- **What you should do**: In the data below, find each line containing the string "rise" and return it.

- **Data in this exercise**:

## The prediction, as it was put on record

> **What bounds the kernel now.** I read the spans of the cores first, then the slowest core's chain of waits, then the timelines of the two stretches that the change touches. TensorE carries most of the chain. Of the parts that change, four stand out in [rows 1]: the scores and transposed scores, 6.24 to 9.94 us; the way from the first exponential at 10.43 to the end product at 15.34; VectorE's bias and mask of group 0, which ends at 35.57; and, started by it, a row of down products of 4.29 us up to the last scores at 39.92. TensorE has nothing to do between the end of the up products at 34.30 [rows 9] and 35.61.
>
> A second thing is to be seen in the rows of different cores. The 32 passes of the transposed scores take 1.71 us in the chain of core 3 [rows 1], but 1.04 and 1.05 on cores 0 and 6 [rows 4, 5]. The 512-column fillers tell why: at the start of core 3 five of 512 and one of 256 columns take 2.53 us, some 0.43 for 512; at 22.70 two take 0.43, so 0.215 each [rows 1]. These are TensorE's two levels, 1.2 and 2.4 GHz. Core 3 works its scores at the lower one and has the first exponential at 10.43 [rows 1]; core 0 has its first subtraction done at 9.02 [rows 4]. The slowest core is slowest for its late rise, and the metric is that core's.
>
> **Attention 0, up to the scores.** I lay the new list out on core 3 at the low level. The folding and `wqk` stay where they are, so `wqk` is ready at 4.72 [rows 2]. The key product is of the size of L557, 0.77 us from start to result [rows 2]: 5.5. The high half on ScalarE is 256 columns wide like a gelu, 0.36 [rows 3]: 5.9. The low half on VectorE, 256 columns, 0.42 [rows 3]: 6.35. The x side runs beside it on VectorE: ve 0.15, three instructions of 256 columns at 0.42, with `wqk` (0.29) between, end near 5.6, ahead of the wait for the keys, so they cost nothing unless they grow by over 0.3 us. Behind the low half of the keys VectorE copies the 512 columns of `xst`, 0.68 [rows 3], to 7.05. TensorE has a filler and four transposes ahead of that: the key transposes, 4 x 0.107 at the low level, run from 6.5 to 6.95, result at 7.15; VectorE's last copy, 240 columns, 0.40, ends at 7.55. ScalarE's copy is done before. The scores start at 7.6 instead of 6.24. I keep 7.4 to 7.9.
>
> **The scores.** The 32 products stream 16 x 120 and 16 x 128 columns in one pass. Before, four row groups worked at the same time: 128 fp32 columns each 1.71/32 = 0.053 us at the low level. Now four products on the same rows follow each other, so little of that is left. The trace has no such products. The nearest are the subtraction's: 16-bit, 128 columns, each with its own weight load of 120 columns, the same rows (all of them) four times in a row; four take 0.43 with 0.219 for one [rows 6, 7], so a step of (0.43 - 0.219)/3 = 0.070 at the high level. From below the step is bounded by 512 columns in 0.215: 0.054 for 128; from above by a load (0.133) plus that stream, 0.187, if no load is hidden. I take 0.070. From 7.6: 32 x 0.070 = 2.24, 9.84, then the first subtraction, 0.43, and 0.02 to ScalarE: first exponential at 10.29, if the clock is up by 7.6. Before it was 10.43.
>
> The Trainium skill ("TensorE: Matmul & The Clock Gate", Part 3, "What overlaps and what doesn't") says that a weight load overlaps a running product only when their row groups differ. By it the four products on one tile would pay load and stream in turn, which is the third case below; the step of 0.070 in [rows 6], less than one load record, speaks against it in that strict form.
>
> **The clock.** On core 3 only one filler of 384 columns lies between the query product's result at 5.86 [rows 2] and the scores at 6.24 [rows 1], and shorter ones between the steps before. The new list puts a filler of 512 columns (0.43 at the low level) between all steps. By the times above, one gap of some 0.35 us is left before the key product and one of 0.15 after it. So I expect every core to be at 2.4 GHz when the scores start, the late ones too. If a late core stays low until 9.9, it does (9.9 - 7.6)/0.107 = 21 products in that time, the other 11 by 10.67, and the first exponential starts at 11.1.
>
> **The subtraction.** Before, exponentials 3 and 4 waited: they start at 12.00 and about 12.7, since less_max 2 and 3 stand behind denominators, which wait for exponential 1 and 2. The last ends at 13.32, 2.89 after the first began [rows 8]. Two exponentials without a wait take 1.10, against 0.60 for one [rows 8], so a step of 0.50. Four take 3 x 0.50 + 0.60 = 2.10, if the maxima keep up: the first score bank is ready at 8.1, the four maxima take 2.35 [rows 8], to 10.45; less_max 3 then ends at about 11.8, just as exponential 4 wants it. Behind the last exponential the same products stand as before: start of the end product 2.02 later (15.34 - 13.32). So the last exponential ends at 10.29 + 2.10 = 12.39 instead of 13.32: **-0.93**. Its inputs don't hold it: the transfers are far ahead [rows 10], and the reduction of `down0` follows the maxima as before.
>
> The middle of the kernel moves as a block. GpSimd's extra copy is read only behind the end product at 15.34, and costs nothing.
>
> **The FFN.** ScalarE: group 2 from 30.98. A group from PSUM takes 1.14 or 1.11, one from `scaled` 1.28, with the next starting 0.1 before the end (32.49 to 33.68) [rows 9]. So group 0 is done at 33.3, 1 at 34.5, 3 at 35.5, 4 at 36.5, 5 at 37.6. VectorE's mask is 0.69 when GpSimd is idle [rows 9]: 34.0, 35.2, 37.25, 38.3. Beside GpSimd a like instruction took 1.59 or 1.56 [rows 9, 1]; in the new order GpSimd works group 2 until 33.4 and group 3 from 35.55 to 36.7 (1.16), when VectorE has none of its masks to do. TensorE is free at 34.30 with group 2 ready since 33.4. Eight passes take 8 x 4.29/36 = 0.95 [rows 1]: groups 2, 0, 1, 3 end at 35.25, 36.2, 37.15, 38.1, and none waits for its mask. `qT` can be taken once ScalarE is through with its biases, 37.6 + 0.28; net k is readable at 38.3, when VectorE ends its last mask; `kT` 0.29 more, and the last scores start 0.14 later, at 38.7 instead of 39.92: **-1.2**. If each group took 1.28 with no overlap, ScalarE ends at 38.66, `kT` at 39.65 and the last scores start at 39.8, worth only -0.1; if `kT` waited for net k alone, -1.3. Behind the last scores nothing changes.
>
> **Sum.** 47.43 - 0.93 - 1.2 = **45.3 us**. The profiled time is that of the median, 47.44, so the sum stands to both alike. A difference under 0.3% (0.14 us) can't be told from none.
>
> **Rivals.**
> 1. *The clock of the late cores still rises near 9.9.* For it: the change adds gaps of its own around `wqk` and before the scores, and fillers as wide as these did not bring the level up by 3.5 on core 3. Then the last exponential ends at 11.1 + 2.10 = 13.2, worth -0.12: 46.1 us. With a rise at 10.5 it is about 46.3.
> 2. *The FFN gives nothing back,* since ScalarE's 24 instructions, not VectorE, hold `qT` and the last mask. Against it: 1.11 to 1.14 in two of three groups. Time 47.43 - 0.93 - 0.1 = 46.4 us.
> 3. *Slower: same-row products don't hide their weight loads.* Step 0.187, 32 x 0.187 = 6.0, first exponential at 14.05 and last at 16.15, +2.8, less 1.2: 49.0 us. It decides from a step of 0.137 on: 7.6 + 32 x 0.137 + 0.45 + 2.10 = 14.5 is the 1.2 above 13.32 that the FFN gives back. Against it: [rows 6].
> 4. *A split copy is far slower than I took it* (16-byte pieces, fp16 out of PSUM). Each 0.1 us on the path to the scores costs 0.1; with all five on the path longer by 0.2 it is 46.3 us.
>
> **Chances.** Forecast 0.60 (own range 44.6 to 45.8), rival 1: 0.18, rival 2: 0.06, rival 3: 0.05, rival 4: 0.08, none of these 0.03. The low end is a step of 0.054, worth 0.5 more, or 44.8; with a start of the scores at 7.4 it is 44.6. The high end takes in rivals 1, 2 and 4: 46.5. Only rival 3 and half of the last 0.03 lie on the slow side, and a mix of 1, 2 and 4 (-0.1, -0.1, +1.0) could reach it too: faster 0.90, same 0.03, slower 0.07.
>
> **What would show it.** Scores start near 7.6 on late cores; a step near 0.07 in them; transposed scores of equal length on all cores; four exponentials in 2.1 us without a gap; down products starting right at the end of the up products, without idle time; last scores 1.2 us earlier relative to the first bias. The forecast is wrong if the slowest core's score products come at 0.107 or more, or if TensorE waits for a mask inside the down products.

- **Your solution**:
> A second thing is to be seen in the rows of different cores. The 32 passes of the transposed scores take 1.71 us in the chain of core 3 [rows 1], but 1.04 and 1.05 on cores 0 and 6 [rows 4, 5]. The 512-column fillers tell why: at the start of core 3 five of 512 and one of 256 columns take 2.53 us, some 0.43 for 512; at 22.70 two take 0.43, so 0.215 each [rows 1]. These are TensorE's two levels, 1.2 and 2.4 GHz. Core 3 works its scores at the lower one and has the first exponential at 10.43 [rows 1]; core 0 has its first subtraction done at 9.02 [rows 4]. The slowest core is slowest for its late rise, and the metric is that core's.
> 1. *The clock of the late cores still rises near 9.9.* For it: the change adds gaps of its own around `wqk` and before the scores, and fillers as wide as these did not bring the level up by 3.5 on core 3. Then the last exponential ends at 11.1 + 2.10 = 13.2, worth -0.12: 46.1 us. With a rise at 10.5 it is about 46.3.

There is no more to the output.